On the FiveThirtyEight Politics podcast, election prognosticators said that former Alaska Gov. Sarah Palin is not a shoo-in for winning this year’s election for Alaska’s lone congressional seat, open since Rep. Don Young died on March 18.
“It’s been nearly 14 years since Sarah Palin rocketed to one of the best-known and most polarizing politicians in the country as John McCain’s running mate in the 2008 presidential election,” said Galen Druke, FiveThirtyEight’s podcast producer and reporter.
Since then, Palin has hinted at comebacks, but her decision to run in this year’s U.S. House election is her first return to electoral politics.
The FiveThirtyEight Politics podcast analysts explain why Palin may not be a shoo-in for the seat left behind when Rep. Don Young died in March. For one thing, she quit the job as governor when the going got tough.

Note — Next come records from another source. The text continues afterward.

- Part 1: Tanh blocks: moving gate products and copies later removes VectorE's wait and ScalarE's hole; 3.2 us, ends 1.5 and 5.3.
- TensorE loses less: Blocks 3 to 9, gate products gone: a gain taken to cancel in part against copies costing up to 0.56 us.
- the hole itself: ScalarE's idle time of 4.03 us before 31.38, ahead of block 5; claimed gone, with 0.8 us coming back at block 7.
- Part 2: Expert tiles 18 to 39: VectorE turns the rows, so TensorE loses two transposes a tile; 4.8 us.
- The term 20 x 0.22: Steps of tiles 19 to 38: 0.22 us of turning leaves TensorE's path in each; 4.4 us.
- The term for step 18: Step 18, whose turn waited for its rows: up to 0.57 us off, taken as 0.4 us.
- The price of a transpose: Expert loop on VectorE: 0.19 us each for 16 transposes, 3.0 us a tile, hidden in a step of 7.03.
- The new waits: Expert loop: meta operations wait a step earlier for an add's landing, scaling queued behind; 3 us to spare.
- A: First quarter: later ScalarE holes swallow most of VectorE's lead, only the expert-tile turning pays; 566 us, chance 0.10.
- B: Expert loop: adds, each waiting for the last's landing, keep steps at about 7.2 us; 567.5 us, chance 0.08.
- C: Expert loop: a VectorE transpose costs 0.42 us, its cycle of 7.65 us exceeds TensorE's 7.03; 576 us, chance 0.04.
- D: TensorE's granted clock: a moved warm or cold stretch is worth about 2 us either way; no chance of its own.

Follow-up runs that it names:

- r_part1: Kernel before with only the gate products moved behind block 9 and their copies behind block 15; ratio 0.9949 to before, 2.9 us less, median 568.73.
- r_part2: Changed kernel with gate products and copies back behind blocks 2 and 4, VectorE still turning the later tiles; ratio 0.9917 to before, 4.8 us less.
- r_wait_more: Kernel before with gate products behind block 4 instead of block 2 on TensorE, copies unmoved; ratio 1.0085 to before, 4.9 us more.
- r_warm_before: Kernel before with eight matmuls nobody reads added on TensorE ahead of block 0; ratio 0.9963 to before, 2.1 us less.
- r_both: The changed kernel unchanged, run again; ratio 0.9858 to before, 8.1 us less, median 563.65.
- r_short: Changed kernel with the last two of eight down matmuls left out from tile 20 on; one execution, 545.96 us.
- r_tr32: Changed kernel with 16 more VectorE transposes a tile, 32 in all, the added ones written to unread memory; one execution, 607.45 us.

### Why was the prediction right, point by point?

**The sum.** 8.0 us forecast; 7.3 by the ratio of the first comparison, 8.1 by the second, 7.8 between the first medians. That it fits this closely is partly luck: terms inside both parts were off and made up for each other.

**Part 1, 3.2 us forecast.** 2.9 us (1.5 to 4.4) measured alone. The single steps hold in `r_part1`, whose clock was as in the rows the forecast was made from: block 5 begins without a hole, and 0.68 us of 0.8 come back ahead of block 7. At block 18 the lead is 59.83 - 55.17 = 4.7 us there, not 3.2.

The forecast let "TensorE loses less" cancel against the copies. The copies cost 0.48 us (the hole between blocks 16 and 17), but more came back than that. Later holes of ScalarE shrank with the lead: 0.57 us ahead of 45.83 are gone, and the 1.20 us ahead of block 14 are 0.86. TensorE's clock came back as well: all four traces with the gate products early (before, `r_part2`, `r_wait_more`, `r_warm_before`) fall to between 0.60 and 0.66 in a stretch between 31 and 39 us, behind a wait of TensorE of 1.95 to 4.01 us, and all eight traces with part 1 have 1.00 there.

The analysts cited top-line finding from an Alaska Survey Research poll from last October, which tested Palin’s chances against Sen. Lisa Murkowski. The survey found that just 31 percent of Alaskans have a favorable opinion of Palin. That’s the same approximate rating found by the Must Read Alaska poll, conducted by by the national pollster Remington Research Group last week:
“Among broader electorate, she might have issues. She’s not terribly popular,” said Sarah Frostenson, FiveThirtyEight’s politics editor. With the new election system, including an open primary and ranked choice voting general election, “she may not be able to build the coalition she needs to win statewide.”

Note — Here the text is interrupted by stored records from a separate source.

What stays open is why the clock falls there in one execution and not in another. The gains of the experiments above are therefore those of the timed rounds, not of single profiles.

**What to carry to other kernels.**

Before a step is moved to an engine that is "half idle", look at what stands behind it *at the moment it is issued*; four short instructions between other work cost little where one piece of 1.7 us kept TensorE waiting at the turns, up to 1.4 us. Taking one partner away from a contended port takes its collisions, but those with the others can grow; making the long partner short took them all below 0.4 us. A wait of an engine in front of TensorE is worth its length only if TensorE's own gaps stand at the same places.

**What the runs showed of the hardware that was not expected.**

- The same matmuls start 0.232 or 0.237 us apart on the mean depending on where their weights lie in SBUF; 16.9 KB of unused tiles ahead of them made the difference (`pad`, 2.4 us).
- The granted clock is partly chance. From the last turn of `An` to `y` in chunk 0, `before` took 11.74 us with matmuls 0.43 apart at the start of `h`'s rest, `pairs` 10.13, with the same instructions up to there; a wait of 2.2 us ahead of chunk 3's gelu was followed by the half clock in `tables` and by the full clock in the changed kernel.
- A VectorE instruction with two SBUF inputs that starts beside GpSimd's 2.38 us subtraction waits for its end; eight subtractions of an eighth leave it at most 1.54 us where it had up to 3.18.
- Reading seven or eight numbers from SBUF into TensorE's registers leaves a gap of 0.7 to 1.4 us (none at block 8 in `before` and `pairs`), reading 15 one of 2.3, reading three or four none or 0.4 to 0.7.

In the primary, all candidates run together, then appear on the general election ballot in ranked choice voting.
If Palin is the lone republican against a democrat, she’ll win, but if up against a more moderate republican, the electorate could team up against her. But with such a fast turnaround on the special election, Palin has the advantage at least at the beginning, because some of the other candidates don’t have well-known names.
The group acknowledged Alaska’s election system is now very confusing under Ballot Measure 2, and that there are other Republicans in the race and the 2020 Democratic nominee Al Gross.
Nate Silver, who runs the FiveThirtyEight, posted an explanation of Palin’s challenges in this video:
FiveThirtyEight is a website that focuses on opinion poll analysis, politics, economics, and sports blogging.